The project focused on one of the major research areas in the Department of Spanish and
Spanish-American studies, namely the literature, culture and history of the Spanish Golden
Age, but the underlying goal was that the framework developed could be re-applied to any
academic department wishing to publish its research within an integrated environment.
The project team includes both domain specialists from the Spanish and Spanish-American
department (initially led by Professor Barry Ife but now led by head of department Professor
Robert Archer and also including Dr Trudi Darby and Dr Robert Goodwin, as well as Dr Alex
Samson from UCL) and humanities computing specialists from CCH including Dr Arianna Ciula,
Zaneta Au, Paul Vetch, Mark Stewart and Paul Spence, who was the Director and the lead
analyst for the technical research.
The research outcomes have so far included a freely-available web publication that
integrates 20 electronic versions of primary texts, over 200 bibliographic entries relating
to participating scholars, and a number of publications in digital form both in Spanish and
English, as well as the Spanish-English Translations Database, 1500-1640 and
a digital version of John Minsheu's 1599 Spanish-English Dictionary. The web
publication represents only a portion of the research carried out on the project: other
research includes a project led by Barry Ife that experimentally compared and analysed texts
from Gonzalo Fernández de Oviedo y Valdés and Alvar Núñez Cabeza de Vaca - each providing
very different accounts of a sixteenth century expedition to Florida - using XML-based
techniques. The next stage of the website will both broaden the research focus of the web
publication and extend this initial pilot to cover the full range of research carried out by
the Spanish and Spanish-American department.

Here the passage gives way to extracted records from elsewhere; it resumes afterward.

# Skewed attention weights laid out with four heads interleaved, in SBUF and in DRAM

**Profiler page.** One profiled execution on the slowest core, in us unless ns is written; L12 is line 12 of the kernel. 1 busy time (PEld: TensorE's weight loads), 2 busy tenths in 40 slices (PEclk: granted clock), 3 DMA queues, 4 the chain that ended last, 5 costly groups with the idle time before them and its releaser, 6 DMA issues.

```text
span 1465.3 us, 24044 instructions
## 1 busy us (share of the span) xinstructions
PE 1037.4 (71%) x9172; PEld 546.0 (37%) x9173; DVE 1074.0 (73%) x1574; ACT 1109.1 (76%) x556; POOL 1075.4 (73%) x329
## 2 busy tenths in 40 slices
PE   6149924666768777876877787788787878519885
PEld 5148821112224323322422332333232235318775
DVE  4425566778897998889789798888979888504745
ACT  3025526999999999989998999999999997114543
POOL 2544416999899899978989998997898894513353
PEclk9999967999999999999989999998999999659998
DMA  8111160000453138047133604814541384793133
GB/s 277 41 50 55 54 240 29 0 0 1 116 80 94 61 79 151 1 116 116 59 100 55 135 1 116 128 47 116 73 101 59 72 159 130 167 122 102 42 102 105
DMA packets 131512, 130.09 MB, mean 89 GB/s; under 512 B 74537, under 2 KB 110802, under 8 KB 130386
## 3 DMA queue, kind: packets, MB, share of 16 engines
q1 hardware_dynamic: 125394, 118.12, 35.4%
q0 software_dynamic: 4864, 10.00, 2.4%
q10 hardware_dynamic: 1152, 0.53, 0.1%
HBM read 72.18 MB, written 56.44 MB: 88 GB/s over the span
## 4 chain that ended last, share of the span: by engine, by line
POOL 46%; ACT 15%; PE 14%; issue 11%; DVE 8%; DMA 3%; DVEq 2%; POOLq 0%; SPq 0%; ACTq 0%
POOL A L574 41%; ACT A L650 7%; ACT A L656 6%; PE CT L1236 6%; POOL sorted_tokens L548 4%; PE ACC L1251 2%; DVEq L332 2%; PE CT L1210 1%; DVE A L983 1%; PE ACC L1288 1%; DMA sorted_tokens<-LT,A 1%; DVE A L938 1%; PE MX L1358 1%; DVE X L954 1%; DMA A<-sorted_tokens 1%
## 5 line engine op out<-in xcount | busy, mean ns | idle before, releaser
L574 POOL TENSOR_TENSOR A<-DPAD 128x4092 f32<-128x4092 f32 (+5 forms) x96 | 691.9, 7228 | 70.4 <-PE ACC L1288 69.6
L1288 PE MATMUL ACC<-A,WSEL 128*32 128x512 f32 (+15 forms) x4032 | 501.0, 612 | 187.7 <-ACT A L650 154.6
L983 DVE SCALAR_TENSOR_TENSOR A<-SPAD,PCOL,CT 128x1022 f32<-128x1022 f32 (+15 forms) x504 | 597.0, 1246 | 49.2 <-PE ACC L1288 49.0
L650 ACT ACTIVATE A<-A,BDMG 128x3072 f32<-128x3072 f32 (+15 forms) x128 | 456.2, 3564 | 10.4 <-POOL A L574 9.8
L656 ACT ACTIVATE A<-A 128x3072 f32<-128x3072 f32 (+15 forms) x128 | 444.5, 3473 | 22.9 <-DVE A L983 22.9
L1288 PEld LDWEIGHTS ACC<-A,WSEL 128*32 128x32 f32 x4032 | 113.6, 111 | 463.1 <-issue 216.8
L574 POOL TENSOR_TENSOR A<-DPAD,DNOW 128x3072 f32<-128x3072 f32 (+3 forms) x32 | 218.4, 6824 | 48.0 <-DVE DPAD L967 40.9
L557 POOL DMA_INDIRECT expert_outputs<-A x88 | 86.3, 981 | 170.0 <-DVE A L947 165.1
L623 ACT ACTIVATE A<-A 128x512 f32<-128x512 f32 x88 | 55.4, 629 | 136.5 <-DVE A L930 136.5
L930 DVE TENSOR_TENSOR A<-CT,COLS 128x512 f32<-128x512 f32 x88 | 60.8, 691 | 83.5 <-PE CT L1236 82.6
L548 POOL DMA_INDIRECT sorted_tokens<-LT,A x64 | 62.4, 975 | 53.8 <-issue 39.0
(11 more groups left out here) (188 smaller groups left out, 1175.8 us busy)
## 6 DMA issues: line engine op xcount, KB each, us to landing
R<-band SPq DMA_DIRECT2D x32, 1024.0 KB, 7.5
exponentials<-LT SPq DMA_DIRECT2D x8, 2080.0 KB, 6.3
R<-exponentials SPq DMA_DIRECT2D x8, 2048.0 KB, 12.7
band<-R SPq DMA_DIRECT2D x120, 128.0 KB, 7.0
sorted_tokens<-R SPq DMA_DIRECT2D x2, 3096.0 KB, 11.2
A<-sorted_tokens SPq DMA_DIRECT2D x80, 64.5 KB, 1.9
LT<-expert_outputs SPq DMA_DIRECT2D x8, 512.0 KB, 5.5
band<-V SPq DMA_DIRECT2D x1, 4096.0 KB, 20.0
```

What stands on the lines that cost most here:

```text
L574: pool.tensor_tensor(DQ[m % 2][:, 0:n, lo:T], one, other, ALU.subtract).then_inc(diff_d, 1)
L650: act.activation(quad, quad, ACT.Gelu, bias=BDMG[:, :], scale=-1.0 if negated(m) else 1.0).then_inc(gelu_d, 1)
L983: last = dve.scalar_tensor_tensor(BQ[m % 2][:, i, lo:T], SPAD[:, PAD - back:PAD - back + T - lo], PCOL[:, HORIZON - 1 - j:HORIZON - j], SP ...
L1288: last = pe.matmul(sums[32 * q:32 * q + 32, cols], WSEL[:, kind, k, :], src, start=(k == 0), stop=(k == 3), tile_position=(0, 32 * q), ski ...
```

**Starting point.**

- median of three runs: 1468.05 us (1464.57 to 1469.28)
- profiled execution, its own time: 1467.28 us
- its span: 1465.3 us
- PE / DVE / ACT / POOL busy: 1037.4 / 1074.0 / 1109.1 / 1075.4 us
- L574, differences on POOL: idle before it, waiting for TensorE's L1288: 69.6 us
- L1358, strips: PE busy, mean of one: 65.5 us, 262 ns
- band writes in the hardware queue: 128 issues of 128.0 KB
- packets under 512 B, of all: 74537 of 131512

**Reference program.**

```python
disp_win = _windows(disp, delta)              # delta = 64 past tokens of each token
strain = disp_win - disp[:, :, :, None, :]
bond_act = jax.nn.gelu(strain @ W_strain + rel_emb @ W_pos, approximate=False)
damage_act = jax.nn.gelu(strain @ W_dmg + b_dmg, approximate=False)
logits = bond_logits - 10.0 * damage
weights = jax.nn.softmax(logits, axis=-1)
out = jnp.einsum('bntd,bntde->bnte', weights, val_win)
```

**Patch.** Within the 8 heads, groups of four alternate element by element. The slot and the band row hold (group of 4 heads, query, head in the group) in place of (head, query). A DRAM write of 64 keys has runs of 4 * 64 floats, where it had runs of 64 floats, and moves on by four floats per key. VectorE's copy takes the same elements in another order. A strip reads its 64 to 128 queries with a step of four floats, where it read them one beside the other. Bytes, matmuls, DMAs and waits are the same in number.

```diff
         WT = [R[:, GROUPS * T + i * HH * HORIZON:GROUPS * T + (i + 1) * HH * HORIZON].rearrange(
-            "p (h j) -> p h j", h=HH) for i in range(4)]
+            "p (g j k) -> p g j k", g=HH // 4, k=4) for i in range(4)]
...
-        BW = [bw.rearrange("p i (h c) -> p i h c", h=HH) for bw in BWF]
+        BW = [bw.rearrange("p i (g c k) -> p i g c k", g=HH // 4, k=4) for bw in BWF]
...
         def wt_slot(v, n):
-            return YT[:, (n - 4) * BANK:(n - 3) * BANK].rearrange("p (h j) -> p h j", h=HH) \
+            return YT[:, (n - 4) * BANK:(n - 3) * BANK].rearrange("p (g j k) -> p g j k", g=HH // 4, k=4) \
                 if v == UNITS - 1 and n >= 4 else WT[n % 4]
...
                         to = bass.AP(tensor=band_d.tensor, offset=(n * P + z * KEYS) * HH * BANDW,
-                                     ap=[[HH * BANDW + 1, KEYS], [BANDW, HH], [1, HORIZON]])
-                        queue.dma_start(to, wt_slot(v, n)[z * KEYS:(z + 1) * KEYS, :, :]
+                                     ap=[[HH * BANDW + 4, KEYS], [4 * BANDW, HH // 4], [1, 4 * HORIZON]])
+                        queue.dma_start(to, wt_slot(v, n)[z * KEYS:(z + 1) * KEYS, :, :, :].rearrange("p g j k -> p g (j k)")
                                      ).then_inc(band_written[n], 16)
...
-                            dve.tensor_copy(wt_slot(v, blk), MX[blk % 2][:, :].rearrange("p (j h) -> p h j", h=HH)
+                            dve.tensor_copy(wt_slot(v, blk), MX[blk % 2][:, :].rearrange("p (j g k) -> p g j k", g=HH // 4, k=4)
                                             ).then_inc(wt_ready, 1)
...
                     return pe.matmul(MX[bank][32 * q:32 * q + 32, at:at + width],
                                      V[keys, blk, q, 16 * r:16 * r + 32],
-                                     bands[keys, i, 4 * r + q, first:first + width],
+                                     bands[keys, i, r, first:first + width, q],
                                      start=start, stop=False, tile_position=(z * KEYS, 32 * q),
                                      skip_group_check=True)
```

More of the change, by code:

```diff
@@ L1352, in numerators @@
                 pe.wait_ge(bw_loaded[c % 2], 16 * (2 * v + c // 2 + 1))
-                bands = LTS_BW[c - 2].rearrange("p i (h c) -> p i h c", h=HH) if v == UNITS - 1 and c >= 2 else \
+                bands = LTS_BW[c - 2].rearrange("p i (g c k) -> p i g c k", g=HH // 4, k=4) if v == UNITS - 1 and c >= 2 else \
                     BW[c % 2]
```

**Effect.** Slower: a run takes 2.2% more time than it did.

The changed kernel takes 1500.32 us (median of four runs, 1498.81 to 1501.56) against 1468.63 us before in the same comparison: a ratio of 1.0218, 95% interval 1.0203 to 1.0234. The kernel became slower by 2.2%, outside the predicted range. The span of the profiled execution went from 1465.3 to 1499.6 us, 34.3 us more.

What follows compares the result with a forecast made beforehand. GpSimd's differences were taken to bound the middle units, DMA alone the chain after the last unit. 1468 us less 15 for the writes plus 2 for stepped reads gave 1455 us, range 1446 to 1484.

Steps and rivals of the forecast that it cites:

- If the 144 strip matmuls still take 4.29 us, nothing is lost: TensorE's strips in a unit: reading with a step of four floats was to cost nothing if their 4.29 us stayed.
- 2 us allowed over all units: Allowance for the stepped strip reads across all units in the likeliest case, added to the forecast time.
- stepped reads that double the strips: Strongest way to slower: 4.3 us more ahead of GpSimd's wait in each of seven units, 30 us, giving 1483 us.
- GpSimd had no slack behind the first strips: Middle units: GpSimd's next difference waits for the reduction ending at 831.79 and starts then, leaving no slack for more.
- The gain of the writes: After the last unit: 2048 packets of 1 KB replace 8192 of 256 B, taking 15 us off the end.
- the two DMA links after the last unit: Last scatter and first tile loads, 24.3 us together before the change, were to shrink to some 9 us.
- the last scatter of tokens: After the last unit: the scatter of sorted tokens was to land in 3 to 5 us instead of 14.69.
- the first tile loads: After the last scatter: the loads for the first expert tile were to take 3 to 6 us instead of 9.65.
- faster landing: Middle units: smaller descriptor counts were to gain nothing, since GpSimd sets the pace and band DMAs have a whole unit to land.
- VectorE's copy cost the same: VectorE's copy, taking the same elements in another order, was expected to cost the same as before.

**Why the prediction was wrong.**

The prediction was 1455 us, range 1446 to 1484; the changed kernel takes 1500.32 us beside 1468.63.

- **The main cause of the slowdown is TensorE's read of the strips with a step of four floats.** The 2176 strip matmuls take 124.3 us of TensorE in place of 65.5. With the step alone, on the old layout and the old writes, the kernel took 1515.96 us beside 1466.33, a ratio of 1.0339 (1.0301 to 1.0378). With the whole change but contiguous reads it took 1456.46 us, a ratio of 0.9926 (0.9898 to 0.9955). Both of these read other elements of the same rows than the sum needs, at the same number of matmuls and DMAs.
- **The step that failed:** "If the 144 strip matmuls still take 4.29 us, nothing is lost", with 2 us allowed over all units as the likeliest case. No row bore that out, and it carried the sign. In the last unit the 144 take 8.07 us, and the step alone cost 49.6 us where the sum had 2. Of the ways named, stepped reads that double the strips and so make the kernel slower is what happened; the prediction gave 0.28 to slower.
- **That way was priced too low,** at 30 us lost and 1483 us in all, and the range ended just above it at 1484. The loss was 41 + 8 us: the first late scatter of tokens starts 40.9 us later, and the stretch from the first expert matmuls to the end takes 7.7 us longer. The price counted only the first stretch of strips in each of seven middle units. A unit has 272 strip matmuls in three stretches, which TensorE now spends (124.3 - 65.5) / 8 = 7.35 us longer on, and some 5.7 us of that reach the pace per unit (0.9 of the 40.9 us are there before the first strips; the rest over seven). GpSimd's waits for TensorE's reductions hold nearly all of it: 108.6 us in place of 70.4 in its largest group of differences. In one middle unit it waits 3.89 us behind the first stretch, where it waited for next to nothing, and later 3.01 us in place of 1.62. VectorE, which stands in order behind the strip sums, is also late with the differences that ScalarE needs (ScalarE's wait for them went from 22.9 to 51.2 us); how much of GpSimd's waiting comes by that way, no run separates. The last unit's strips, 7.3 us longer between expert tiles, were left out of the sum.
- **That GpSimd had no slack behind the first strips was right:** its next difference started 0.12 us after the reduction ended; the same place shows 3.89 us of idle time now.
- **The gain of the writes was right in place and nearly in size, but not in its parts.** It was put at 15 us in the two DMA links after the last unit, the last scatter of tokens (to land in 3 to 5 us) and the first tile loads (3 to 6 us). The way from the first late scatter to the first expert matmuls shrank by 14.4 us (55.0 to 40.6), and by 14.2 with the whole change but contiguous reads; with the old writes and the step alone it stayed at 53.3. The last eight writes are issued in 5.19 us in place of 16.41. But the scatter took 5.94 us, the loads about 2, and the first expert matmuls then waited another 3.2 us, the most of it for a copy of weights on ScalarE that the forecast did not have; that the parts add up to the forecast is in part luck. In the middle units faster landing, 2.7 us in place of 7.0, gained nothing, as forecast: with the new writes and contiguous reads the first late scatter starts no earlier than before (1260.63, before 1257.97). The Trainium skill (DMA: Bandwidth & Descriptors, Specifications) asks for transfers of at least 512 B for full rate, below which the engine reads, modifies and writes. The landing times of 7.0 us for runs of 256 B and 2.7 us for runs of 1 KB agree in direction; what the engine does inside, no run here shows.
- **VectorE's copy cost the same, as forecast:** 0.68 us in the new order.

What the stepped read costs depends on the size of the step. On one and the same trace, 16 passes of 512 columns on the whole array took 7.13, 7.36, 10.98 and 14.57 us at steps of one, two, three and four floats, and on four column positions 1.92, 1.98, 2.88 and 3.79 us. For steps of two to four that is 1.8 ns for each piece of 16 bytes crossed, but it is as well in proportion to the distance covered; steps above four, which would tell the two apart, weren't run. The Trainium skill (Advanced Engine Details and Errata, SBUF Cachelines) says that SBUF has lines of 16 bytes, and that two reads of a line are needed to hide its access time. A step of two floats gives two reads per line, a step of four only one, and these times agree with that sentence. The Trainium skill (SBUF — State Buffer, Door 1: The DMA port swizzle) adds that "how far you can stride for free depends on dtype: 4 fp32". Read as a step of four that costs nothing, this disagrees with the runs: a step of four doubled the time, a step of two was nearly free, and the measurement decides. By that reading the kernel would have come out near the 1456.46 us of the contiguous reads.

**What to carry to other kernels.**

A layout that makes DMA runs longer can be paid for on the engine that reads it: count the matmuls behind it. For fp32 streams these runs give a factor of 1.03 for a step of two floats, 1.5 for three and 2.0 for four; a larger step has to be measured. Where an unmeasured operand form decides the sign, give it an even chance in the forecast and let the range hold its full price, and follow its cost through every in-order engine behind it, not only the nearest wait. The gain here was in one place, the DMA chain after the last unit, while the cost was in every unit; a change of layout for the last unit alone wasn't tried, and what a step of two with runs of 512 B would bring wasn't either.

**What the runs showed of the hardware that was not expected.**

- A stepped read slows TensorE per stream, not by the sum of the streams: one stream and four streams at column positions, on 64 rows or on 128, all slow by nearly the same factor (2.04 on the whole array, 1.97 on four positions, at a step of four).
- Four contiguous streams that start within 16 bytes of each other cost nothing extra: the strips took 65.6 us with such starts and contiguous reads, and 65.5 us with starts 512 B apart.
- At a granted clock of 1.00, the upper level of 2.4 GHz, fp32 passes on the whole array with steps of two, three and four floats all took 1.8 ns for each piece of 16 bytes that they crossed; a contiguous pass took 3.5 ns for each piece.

The project made use of a number of customized versions of the P4 Guidelines of the Text
Encoding Initiative (TEI) [http:www.tei-c.org/]. TEI is a major and long-standing (since
1989) international scholarly standards initiative, and its Guidelines allow
encoding systems to be developed for a wide range of text-based materials across the
humanities. Many projects have used TEI to great effect to encode primary source texts, but
there is relatively little use of TEI to encode pre-existing secondary scholarly materials
and even less experience to date of using it to encode born-digital materials. Encoding
structures were developed for EMS that sought to provide a common framework, but which also
reflected the very different nature of the materials on the project. The result is a larger
corpus of material, sub-divided into smaller corpora for electronic publications, primary
source materials, bibliographic materials and presentational materials describing the
activities carried out under the EMS ‘umbrella’ and all encoded using TEI XML.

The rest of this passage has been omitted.